STEP 6: EXECUTE THIS SCRIPT (THE BUG WILL APPEAR HERE).

//Now we will try to fetch the supercolumn within the row again. This is where the bug appears.

//===============================================

$socket = new TSocket("127.0.0.1", 30003);
$transport = new TBufferedTransport($socket, 1024, 1024);
$protocol = new TBinaryProtocolAccelerated($transport);
$client = new CassandraClient ($protocol);
$transport->open();

$readColumnPath = new cassandra_ColumnPath();

$readColumnPath->column_family = 'Super1';
$readColumnPath->super_column = 'info';
$readColumnPath->column = null; //NOTE: We are fetching the entire supercolumn 'info'

$res = $client->get (
    'Keyspace1',
    'adam',
    $readColumnPath,
     cassandra_ConsistencyLevel::ONE
);

echo $res->super_column->columns[0]->value;

$transport->close();

//===============================================

RESULT OF STEP 6: A NotFoundException is still thrown, even if the row has been inserted again.

STEP 7: EXECUTE THIS SCRIPT.

//Now let's get the same column again, but only this time we won't fetch its entire supercolumn but only the column itself. The difference between this step and the previous has been marked in the code.

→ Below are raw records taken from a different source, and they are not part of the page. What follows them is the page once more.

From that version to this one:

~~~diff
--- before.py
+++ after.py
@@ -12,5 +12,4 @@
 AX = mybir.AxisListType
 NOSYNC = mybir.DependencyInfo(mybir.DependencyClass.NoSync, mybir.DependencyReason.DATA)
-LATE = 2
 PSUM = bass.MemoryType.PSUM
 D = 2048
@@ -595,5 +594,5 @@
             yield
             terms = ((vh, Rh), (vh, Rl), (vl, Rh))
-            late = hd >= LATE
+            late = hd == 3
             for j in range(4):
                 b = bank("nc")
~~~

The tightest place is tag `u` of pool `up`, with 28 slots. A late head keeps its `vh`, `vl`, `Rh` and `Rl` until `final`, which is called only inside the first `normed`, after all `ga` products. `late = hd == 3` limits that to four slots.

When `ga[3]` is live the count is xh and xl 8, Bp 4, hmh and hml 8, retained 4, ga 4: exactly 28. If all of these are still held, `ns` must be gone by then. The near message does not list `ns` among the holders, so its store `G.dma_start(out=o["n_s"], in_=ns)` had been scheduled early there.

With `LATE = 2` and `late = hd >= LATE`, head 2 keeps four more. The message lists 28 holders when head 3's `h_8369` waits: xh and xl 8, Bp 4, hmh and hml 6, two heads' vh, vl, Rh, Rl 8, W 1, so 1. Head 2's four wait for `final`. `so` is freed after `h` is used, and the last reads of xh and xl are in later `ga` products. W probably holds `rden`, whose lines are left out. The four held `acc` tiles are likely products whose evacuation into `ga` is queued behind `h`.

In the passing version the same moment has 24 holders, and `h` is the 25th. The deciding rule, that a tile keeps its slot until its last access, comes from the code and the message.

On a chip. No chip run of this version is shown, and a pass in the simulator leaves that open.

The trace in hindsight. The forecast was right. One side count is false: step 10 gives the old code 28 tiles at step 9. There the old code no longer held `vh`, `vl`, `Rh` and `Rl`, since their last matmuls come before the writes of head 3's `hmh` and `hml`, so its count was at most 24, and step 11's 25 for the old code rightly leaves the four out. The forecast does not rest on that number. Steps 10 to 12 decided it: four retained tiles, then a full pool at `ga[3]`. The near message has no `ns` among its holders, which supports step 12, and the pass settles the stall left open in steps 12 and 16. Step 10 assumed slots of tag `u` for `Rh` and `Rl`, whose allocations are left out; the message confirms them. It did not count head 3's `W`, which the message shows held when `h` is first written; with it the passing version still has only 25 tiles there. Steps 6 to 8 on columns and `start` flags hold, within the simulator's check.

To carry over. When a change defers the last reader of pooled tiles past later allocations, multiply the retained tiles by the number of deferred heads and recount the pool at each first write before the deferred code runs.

//===============================================

$socket = new TSocket("127.0.0.1", 30003);
$transport = new TBufferedTransport($socket, 1024, 1024);
$protocol = new TBinaryProtocolAccelerated($transport);
$client = new CassandraClient ($protocol);
$transport->open();

$readColumnPath = new cassandra_ColumnPath();

$readColumnPath->column_family = 'Super1';
$readColumnPath->super_column = 'info';
$readColumnPath->column = 'phonenumber'; //NOTE: This time we will fetch the specific column.

$res = $client->get (
    'Keyspace1',
    'adam',
    $readColumnPath,
     cassandra_ConsistencyLevel::ONE
);

echo $res->column->value;

$transport->close();

//===============================================

RESULT OF STEP 7: You receive the following output: 02012312345.

STEP 8: SHUT DOWN CASSANDRA & KILL JAVA & REMOVE CASSANDRA'S DATA FILES AND COMMIT LOGS.

STEP 9: RESTART CASSANDRA.

STEP 10: Reiterate STEP 1 and STEP 2 to see that the bug has disappeared and the column value is fetched appropriately.

CONCLUSION: I have tried this one out with various consistency levels. The same thing happens. Next I'll try to insert and remove using other methods if the Thrift API allows for it.

I have included some of Cassandra's conf files so you can see how I've configured my setup. Perhaps I am doing something wrong there?